What is most disturbing about the President’s latest proposal, and similar ones in Congress, is the apparent lack of understanding that one of the most basic purposes of insurer financial regulation is not to prevent “price-gouging,” but rather to prevent the problems that occur if insurers under-price their products. Specifically, if an insurer fails to charge enough in premiums to cover its expected claims costs, then it is at risk of being unable to make good on the promises made to its customers. That can leave policyholders with worthless coverage or spark demands for government bailouts that impose on taxpayers the cost of covering the losses.
It was precisely such problems that led states more than a century ago to start regulating insurance. As in any other market, competing insurers try to attract customers by offering lower—not higher—prices (premiums). But “consumer protection” in insurance rate regulation means ensuring that insurers are financially sound enough to make good on the promises made to their customers. Thus, a primary objective of insurance law and regulation is to ensure that insurance companies charge enough in premiums, and set aside enough in reserves, to be able to pay the claims that they have promised to pay.

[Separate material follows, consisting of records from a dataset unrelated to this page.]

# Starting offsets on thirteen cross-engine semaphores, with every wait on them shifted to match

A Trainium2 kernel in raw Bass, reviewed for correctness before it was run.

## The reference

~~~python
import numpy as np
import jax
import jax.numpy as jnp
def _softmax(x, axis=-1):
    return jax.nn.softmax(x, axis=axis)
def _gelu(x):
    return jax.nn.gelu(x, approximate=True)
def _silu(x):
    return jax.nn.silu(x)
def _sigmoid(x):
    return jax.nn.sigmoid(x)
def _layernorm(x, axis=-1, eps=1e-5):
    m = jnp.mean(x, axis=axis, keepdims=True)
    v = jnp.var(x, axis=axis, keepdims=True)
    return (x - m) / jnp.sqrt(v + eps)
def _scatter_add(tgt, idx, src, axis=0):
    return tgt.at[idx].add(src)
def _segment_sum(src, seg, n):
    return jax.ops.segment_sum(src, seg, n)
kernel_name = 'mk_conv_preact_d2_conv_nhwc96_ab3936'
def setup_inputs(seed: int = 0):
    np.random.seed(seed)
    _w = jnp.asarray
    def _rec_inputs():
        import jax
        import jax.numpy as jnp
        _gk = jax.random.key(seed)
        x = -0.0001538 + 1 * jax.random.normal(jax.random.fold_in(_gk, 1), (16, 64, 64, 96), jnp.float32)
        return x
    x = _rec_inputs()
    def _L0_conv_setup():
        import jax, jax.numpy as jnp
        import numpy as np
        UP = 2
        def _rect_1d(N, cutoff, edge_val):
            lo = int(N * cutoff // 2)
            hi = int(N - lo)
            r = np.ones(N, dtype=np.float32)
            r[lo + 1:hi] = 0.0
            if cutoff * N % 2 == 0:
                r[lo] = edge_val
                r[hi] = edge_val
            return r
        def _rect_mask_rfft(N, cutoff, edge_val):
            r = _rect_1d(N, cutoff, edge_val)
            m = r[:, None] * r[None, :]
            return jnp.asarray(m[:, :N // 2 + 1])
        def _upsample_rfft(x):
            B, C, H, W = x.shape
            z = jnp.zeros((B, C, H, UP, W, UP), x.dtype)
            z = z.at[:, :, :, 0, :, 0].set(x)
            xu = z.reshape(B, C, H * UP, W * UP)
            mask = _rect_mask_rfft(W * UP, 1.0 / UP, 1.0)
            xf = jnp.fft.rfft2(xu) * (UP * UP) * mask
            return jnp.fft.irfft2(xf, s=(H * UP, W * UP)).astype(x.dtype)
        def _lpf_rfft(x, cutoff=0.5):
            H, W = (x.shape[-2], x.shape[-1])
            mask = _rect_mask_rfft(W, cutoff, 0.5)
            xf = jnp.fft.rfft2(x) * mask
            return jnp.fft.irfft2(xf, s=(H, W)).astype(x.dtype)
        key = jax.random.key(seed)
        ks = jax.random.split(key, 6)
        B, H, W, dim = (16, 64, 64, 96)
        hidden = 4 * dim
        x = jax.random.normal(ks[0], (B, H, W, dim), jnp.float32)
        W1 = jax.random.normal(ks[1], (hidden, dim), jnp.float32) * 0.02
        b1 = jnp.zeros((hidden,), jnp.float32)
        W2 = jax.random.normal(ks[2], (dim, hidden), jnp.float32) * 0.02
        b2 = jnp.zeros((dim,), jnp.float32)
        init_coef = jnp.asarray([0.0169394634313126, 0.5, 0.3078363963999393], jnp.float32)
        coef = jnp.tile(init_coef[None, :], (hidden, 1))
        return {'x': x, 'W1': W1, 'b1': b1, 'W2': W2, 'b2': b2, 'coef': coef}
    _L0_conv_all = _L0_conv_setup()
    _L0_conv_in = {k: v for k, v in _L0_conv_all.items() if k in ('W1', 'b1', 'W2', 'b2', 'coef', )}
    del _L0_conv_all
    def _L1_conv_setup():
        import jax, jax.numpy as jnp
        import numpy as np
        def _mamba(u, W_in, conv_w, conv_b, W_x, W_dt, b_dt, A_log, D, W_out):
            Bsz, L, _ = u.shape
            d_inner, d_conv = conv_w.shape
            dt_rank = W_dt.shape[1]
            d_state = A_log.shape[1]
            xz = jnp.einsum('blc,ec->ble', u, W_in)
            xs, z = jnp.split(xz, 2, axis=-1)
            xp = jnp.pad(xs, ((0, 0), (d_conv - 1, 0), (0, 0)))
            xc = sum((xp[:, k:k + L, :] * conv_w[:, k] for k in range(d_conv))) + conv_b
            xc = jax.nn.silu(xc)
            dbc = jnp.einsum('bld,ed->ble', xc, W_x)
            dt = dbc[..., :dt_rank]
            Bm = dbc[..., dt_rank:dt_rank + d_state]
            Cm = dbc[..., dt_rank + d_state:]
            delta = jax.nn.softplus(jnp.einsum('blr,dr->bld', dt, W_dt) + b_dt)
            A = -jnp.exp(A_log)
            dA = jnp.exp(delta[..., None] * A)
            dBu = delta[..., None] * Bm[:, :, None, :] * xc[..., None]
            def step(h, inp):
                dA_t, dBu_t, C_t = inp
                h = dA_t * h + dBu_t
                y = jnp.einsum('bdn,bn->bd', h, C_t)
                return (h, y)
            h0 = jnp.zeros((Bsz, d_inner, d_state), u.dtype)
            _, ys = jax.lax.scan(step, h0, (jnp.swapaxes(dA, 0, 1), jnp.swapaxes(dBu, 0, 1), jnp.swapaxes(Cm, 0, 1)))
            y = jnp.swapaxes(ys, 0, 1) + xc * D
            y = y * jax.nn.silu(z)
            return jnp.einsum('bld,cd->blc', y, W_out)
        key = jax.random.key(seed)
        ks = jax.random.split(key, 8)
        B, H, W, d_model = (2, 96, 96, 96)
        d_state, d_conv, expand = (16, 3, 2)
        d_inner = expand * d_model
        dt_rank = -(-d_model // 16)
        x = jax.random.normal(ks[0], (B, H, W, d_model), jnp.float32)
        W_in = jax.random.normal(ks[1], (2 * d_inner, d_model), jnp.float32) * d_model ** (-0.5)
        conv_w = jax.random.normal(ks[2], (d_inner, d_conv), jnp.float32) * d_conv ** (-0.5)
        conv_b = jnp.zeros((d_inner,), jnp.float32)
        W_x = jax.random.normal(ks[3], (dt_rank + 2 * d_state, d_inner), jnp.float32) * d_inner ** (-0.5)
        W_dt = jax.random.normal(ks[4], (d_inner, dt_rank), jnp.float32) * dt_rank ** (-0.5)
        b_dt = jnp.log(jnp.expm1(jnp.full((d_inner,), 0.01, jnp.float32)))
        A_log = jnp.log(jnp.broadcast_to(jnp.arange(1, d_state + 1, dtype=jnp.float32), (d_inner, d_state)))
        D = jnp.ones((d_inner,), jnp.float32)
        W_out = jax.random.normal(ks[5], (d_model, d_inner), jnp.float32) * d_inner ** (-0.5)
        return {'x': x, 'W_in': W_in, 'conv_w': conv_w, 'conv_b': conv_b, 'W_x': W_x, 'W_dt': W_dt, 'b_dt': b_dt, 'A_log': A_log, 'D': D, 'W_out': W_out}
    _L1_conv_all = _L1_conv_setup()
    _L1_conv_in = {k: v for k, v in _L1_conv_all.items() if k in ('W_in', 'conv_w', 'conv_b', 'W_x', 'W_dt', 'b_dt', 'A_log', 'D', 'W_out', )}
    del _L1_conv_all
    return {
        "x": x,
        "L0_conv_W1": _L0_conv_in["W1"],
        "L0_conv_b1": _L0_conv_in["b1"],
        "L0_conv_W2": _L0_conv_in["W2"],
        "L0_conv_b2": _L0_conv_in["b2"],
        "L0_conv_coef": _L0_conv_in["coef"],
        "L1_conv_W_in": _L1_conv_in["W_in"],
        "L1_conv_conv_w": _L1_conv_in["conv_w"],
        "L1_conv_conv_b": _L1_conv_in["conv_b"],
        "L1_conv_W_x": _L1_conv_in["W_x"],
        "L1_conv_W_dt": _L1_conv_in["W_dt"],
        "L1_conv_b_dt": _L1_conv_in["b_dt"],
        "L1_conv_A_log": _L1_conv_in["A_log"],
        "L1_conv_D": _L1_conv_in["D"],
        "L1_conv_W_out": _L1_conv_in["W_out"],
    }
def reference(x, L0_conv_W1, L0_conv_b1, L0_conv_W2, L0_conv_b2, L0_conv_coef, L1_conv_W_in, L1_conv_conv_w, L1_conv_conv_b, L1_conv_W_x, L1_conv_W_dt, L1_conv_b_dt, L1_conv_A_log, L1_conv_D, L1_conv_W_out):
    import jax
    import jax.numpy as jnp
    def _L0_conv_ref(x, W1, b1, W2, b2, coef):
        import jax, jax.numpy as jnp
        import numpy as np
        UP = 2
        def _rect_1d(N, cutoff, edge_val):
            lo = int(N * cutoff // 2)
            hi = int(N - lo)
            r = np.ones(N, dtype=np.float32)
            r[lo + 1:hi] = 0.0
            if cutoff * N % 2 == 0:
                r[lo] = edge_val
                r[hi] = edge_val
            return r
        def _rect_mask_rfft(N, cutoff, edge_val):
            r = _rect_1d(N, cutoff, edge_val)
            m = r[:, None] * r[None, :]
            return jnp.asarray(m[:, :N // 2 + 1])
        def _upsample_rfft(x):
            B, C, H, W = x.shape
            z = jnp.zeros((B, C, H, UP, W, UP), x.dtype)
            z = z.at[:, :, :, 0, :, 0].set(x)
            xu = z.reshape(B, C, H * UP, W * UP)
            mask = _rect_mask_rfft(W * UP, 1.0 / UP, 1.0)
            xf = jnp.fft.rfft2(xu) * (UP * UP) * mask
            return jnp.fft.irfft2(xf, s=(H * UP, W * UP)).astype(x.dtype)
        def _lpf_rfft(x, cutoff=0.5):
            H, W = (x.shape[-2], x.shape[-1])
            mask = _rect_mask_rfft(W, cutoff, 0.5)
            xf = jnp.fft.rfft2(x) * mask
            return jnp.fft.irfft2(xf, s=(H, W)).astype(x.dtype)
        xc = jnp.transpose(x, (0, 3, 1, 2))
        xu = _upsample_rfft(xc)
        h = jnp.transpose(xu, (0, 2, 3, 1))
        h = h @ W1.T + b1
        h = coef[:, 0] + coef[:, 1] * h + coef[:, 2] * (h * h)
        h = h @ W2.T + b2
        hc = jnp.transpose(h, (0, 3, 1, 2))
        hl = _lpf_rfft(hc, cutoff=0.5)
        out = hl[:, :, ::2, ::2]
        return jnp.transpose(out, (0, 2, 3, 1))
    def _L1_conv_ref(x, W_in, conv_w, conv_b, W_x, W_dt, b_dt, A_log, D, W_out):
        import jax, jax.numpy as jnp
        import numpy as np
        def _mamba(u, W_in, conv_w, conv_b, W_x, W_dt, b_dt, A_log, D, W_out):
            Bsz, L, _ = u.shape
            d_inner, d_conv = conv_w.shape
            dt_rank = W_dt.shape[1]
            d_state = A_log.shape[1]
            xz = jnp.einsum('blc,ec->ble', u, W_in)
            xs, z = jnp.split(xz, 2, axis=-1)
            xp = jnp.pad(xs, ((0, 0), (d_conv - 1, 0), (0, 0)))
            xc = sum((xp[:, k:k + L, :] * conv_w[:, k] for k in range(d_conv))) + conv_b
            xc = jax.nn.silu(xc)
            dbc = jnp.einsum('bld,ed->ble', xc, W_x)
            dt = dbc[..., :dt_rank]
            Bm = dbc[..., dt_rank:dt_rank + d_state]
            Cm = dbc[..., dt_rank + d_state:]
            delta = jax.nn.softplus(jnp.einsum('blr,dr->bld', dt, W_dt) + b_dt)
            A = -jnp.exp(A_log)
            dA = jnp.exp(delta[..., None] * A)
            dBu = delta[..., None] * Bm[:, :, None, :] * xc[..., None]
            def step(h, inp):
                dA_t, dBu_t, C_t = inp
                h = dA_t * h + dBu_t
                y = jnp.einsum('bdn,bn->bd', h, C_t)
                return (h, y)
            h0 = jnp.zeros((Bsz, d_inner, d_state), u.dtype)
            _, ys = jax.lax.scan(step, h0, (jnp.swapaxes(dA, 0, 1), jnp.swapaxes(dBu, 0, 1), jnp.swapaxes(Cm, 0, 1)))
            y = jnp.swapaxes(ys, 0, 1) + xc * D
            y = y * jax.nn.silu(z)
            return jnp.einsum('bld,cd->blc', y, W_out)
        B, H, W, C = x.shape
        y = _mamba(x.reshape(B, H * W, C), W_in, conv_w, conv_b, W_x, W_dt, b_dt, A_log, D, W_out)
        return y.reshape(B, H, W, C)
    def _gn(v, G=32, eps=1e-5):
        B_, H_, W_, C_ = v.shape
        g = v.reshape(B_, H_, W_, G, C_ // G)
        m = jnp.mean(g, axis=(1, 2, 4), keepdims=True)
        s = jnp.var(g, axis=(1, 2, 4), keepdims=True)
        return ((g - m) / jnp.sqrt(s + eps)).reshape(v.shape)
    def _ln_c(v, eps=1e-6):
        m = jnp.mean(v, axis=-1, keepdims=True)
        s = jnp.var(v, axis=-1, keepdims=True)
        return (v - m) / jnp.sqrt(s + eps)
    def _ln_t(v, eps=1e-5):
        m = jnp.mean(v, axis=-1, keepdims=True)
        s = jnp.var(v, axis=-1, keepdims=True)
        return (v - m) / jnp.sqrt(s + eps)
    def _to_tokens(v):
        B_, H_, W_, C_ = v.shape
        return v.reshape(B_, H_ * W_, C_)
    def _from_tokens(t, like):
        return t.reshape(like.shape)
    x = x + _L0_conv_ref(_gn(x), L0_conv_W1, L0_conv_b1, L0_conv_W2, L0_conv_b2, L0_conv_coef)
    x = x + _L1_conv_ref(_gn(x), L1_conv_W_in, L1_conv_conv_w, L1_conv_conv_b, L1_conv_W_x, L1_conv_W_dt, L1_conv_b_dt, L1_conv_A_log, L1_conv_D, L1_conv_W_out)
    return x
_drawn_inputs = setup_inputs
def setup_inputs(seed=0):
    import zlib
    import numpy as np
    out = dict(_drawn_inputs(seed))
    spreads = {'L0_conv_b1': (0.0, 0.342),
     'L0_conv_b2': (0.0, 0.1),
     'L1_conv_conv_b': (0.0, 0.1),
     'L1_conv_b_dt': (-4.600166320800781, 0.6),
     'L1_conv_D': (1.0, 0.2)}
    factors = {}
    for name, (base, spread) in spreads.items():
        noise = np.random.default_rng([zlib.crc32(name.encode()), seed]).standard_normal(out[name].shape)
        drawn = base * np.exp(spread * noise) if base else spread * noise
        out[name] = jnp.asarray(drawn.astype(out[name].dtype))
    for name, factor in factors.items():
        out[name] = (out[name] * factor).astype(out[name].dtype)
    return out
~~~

The whole AIG debacle is a good illustration of what can go wrong if an insurer is allowed to under-price coverage. What AIG essentially did was to sell banks insurance against their loans going bad. But because it structured what were really insurance policies as financing instruments, AIG was able to avoid insurance regulator oversight and instead have the products regulated by banking regulators who weren’t experts in insurance.
The result was that AIG underestimated the size of its potential liabilities, under-priced the coverage (which made banks even more willing to buy it, since the “premiums” were cheap), and failed to set aside sufficient reserves against claims. When the banks’ loans went bad, AIG was faced with tens of billions of dollars in claims that it simply couldn’t pay. Congress had a choice of either telling the banks, “Sorry, you bought worthless insurance,” or sticking the taxpayers with the tab to bailout AIG so that it could payoff the banks’ claims. In the end, Congress, worried about the collapse of the banking sector, stuck taxpayers with the bill and bailed out AIG so that it could pay off the banks.
A President and Congress that want to regulate health insurance rates, but either don’t understand or don’t care about the potential costs and damage of allowing—or even forcing—insures to under-price their coverage, and who seem to have learned nothing from the AIG experience, is something that all Americans should be very worried about.